[Aim of the exercise]
Find the lines holding the string "slab" in the data, then copy all of them.

[Dataset items]
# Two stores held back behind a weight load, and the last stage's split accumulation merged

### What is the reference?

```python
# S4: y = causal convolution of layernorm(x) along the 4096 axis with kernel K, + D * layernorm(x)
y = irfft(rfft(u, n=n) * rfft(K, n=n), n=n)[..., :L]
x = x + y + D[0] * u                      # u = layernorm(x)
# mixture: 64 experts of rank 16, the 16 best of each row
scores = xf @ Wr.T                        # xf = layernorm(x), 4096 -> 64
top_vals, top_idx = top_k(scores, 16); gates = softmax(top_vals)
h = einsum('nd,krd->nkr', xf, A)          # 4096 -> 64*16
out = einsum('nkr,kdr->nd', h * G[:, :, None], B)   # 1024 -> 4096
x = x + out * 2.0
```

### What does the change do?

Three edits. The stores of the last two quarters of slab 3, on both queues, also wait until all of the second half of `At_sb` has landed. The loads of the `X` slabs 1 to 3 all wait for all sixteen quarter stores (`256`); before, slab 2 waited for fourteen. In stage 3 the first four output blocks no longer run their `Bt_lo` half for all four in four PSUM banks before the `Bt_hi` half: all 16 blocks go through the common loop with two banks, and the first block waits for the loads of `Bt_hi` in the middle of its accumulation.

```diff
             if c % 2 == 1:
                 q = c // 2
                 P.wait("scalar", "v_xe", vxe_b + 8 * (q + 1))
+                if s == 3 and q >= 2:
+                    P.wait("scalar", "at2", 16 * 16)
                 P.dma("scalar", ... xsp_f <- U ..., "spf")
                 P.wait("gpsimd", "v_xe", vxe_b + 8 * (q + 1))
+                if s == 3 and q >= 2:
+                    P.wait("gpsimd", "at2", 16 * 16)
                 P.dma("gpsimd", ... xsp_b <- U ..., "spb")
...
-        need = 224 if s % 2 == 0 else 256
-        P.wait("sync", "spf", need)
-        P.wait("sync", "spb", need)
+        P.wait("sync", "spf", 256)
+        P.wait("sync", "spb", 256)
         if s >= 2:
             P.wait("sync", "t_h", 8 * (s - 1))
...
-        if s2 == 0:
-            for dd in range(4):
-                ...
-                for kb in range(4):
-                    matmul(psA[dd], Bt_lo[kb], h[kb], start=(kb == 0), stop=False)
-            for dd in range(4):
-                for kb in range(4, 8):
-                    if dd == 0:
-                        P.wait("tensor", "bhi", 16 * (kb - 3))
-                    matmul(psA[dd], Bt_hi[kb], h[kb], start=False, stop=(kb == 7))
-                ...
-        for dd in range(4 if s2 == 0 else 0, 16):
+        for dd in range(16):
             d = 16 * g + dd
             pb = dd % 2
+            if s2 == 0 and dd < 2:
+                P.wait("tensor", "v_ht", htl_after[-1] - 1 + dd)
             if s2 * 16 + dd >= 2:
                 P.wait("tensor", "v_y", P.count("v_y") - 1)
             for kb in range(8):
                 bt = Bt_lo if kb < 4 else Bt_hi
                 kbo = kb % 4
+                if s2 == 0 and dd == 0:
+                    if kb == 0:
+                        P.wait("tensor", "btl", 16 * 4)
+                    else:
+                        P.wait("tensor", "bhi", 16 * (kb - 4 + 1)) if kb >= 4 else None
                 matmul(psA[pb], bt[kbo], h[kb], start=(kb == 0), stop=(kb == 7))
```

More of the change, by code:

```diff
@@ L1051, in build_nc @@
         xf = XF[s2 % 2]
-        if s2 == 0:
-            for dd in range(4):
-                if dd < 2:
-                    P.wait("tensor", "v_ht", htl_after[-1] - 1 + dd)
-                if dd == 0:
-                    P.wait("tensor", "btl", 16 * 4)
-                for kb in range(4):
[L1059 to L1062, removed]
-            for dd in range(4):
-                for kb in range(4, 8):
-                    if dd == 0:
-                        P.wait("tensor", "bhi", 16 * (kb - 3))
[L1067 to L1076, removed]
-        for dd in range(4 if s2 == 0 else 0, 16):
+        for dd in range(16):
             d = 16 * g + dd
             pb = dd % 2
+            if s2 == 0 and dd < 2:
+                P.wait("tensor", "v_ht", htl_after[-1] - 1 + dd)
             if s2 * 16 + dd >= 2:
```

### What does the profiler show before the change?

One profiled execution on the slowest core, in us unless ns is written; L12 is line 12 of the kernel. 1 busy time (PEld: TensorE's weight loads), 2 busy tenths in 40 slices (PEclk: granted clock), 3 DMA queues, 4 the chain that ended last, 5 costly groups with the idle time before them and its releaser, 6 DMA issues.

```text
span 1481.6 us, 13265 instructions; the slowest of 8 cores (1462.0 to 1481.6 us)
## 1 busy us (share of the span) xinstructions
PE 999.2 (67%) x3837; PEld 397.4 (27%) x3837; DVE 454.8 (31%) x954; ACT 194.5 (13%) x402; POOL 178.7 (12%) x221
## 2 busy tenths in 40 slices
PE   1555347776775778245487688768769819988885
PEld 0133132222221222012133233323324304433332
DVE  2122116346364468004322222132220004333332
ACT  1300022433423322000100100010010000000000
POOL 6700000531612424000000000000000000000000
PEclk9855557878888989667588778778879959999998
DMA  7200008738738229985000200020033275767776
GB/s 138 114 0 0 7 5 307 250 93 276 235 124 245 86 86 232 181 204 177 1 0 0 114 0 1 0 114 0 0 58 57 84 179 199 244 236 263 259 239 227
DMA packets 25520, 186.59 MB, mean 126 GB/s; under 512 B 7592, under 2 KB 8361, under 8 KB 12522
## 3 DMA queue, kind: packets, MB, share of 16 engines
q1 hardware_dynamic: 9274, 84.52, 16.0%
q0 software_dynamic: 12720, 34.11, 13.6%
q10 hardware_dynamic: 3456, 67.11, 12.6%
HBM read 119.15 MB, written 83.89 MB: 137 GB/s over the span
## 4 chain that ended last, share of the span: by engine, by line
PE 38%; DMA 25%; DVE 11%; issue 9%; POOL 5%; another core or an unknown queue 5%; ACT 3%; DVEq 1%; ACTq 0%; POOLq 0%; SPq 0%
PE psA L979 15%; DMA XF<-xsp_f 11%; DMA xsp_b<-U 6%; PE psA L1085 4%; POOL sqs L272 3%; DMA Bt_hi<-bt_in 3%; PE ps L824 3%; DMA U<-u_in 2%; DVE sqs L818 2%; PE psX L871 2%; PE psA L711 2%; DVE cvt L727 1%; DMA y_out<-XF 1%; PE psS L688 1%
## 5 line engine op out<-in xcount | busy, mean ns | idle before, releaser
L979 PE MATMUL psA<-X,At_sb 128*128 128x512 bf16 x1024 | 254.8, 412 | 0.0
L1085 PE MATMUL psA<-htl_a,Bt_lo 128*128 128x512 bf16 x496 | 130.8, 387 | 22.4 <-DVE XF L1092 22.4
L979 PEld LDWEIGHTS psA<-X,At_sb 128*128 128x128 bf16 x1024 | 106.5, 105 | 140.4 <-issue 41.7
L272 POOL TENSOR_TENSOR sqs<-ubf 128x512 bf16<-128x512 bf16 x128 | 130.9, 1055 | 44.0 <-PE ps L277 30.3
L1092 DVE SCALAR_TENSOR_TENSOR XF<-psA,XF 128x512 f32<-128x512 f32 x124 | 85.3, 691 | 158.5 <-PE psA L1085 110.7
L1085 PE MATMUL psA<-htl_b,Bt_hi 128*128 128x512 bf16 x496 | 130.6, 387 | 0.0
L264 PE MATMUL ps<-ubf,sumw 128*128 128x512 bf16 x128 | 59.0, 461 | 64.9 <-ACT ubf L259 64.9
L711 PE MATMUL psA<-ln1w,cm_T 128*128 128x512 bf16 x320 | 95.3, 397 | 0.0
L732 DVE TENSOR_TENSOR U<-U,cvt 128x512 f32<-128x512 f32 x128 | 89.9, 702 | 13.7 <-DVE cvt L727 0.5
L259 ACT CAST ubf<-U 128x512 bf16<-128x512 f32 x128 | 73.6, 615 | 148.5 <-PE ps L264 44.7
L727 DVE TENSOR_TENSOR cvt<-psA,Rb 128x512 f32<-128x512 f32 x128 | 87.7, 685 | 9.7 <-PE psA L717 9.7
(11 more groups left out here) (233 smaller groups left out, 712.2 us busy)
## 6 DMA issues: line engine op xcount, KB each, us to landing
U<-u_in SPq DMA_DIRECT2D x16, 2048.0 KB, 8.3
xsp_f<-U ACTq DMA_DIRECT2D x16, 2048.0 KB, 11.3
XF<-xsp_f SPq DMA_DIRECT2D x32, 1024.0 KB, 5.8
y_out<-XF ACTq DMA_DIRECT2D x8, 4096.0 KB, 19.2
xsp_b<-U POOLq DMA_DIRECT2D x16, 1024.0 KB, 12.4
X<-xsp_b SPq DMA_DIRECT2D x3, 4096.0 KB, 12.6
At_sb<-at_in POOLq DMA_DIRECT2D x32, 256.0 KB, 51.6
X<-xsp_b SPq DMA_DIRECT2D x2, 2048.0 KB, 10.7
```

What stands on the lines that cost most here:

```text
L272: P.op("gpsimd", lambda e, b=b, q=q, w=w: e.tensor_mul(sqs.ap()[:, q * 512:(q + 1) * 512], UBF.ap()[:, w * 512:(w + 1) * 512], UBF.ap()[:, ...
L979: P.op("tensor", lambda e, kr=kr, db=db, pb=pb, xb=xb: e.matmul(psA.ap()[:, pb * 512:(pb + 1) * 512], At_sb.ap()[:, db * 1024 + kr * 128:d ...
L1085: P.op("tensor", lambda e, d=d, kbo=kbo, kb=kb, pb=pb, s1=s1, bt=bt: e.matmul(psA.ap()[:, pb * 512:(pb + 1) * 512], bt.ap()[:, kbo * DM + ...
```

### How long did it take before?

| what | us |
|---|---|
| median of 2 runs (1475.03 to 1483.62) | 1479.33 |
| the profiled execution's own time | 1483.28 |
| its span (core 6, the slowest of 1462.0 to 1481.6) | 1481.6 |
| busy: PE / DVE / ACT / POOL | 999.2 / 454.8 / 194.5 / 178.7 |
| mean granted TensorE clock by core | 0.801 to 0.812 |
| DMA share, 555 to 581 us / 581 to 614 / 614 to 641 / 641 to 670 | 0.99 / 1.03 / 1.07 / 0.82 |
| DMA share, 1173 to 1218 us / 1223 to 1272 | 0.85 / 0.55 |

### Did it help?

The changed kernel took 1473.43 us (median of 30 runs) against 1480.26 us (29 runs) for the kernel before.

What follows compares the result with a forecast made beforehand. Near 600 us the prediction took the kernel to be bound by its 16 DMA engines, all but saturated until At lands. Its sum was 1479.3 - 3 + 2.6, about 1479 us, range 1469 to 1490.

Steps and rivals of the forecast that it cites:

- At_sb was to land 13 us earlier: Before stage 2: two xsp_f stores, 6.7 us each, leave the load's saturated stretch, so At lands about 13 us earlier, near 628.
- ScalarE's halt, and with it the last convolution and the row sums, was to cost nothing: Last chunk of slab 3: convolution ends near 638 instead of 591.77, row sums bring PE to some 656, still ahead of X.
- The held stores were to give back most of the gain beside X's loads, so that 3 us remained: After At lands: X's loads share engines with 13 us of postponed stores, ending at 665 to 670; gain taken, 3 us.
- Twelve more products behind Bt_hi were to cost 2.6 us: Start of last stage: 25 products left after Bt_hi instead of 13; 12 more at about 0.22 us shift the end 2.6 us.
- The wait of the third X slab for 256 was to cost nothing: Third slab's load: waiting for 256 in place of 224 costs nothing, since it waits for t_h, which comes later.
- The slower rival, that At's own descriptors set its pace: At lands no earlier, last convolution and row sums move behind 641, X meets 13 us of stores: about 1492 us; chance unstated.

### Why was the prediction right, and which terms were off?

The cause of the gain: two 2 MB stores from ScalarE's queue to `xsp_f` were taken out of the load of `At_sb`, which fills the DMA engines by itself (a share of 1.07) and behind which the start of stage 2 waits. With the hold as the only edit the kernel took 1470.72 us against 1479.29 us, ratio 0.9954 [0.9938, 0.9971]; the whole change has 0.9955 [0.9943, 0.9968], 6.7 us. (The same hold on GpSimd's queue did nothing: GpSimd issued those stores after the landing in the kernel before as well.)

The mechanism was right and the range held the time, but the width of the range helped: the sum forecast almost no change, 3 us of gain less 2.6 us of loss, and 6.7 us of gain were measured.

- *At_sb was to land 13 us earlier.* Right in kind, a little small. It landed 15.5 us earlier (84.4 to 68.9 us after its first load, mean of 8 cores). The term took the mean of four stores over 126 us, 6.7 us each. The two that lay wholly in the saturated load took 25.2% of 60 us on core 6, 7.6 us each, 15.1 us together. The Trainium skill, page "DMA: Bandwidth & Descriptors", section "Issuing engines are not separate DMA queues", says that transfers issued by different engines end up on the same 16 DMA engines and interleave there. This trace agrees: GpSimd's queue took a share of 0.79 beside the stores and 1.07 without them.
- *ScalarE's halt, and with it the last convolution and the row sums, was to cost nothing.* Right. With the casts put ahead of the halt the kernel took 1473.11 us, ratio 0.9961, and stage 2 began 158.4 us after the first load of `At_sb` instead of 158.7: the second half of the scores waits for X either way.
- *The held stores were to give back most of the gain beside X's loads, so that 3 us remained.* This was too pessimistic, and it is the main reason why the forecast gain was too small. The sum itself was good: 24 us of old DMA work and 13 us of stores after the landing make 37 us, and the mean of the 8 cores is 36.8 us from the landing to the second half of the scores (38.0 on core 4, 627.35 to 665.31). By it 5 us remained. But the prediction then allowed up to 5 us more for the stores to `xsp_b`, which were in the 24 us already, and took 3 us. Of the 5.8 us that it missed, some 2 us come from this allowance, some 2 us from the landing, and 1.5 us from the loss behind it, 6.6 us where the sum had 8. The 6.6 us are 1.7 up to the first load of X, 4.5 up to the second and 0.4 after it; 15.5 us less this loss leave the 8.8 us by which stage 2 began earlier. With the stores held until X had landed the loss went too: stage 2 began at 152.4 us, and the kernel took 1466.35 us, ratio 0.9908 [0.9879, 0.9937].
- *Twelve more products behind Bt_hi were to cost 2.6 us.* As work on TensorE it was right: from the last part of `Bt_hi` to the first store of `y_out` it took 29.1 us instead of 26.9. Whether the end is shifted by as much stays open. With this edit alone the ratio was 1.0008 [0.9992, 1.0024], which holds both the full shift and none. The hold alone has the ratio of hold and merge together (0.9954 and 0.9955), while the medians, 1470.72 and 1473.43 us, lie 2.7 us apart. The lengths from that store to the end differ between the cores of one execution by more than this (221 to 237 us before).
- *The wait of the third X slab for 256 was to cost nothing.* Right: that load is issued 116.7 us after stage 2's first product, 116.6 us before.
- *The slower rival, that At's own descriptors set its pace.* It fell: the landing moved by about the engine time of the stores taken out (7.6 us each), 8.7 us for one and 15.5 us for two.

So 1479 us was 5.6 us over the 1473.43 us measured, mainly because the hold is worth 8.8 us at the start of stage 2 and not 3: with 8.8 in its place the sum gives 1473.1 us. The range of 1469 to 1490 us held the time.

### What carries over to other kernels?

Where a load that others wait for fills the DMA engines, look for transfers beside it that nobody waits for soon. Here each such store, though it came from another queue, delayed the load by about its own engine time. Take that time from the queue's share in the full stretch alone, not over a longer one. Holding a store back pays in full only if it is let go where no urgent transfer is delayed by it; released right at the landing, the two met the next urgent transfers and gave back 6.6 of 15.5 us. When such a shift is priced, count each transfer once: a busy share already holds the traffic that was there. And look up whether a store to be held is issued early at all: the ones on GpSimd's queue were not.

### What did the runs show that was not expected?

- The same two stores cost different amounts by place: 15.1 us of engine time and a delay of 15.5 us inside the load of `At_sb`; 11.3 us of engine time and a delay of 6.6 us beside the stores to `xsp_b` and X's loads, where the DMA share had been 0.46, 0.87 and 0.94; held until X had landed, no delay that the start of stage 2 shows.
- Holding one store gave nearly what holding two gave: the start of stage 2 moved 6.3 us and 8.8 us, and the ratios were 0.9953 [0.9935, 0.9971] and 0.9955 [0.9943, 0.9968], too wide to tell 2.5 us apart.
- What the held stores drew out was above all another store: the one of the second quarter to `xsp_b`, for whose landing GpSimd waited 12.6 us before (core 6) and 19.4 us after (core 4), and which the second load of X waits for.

[Problem solution]
Three edits. The stores of the last two quarters of slab 3, on both queues, also wait until all of the second half of `At_sb` has landed. The loads of the `X` slabs 1 to 3 all wait for all sixteen quarter stores (`256`); before, slab 2 waited for fourteen. In stage 3 the first four output blocks no longer run their `Bt_lo` half for all four in four PSUM banks before the `Bt_hi` half: all 16 blocks go through the common loop with two banks, and the first block waits for the loads of `Bt_hi` in the middle of its accumulation.
- ScalarE's halt, and with it the last convolution and the row sums, was to cost nothing: Last chunk of slab 3: convolution ends near 638 instead of 591.77, row sums bring PE to some 656, still ahead of X.
- The wait of the third X slab for 256 was to cost nothing: Third slab's load: waiting for 256 in place of 224 costs nothing, since it waits for t_h, which comes later.
- *The wait of the third X slab for 256 was to cost nothing.* Right: that load is issued 116.7 us after stage 2's first product, 116.6 us before.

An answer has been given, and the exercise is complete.